Penulis juga mengafirmasi apa yang Pak Haedar sampaikan di atas. Dari sisi individu misalnya, berapa banyak tokoh atau mungkin aktivis perempuan Muhammadiyah yang secara aktif memenuhi ruang-ruang intelektual dengan gagasannya? Barangkali tidak sebanyak tokoh dan aktivis laki-laki. Misal Bu Susilaningsih (istri Pak Kuntowijoyo), Bu Aisyah, Bu Siti Samsiatun, Bu Rahmawati Husein, Bu Ro’fah, Bu Rita Pranawati, dan Bu Atiyatul Ulya. Jika kita bandingkan dengan tokoh dan aktivis Muhammadiyah, hal ini tidak sebanding. Muhammadiyah memiliki seabrek tokoh dan aktivis laki-laki yang secara aktif memenuhi ruang-ruang pemikiran dengan gagasannya melalui tulisan.

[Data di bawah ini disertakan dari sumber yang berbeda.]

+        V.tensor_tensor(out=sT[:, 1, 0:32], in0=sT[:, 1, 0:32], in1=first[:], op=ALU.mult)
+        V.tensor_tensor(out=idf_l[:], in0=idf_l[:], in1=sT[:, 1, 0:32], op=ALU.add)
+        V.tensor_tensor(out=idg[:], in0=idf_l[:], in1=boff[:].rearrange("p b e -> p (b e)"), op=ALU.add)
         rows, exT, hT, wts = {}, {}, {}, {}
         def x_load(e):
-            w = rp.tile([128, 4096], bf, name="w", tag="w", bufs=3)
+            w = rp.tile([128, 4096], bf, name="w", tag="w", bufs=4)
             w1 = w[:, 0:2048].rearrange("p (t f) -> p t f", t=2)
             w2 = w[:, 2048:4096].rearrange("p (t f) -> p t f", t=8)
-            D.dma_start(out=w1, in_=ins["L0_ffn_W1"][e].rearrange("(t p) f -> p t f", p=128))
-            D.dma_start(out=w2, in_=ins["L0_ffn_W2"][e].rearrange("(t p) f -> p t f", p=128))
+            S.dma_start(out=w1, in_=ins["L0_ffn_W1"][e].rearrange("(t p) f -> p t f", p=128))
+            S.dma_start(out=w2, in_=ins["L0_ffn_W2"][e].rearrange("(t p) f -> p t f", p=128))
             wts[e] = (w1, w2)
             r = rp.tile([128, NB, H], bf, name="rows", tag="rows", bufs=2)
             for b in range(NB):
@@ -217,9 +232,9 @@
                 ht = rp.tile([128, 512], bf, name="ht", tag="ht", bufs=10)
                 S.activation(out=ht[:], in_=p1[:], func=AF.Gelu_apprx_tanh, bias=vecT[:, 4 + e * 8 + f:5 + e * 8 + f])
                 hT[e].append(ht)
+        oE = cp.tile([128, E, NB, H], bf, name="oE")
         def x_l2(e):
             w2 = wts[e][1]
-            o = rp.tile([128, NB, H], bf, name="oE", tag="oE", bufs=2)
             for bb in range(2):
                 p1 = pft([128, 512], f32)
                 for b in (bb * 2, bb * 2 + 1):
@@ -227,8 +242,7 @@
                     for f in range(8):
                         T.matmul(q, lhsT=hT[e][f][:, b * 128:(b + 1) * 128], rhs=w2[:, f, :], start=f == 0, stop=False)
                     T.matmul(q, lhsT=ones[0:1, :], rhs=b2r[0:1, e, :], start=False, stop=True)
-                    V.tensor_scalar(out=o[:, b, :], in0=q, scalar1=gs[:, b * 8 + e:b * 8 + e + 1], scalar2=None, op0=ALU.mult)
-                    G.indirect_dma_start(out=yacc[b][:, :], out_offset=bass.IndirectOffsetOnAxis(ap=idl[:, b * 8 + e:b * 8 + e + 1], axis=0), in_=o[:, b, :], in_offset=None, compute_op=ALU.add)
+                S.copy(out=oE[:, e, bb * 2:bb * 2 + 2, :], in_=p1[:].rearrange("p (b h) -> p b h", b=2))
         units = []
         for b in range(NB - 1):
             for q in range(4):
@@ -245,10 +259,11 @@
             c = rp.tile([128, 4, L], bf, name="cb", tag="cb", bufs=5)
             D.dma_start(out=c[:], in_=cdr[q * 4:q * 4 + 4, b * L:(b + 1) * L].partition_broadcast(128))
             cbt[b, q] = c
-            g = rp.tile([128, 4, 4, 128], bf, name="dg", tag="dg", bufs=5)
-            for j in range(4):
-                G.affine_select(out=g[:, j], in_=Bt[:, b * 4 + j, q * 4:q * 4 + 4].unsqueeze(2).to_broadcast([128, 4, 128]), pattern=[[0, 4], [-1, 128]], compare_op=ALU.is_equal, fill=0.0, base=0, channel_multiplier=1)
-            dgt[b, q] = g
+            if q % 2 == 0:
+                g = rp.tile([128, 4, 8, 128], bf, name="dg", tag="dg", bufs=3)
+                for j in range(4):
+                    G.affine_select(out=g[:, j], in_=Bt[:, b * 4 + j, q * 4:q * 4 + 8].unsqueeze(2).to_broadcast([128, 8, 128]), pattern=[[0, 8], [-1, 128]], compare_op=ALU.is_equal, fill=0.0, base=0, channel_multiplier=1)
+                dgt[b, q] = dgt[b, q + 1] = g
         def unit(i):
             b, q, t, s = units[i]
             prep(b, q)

Baca Juga  Membedah Wajah Pendidikan Indonesia

Kemudian, jika kita berbicara dari sisi kelembagaan, berapa banyak media persyarikatan yang berbicara secara intensif tentang isu-isu perempuan? Sebut saja Suara ‘Aisyiyah, yang sudah eksis sejak dulu menjadi corong dalam menyuarakan gagasan-gagasan perempuan; kemudian Rahma.ID, yang belum lama lahir; kemudian? Zonk!

Padahal kehadiran perempuan penulis memiliki urgensi tersendiri dalam menghadirkan perspektif gender pada aktivisme digital dan konvensional media-media persyarikatan.

Sudah saatnya saling bergandengan tangan, berangkulan, dan saling mendukung. Munculkan lebih banyak perempuan-perempuan penulis di internal persyarikatan. Bantu dan dukung media-media internal Muhamamdiyah yang concern di isu-isu perempuan, kalau perlu munculkan media-media baru yang bernafaskan perjuangan perempuan. Bukankah tema Muktamar ‘Aisyiyah ke 48 besok adalah Perempuan Berkemajuan Mencerahkan Peradaban Bangsa? Bagaimana kita mau mewujudkan tema tersebut jika kita minim tokoh dan aktivis perempuan yang mengisi ruang-ruang intelektual melalui gagasannya?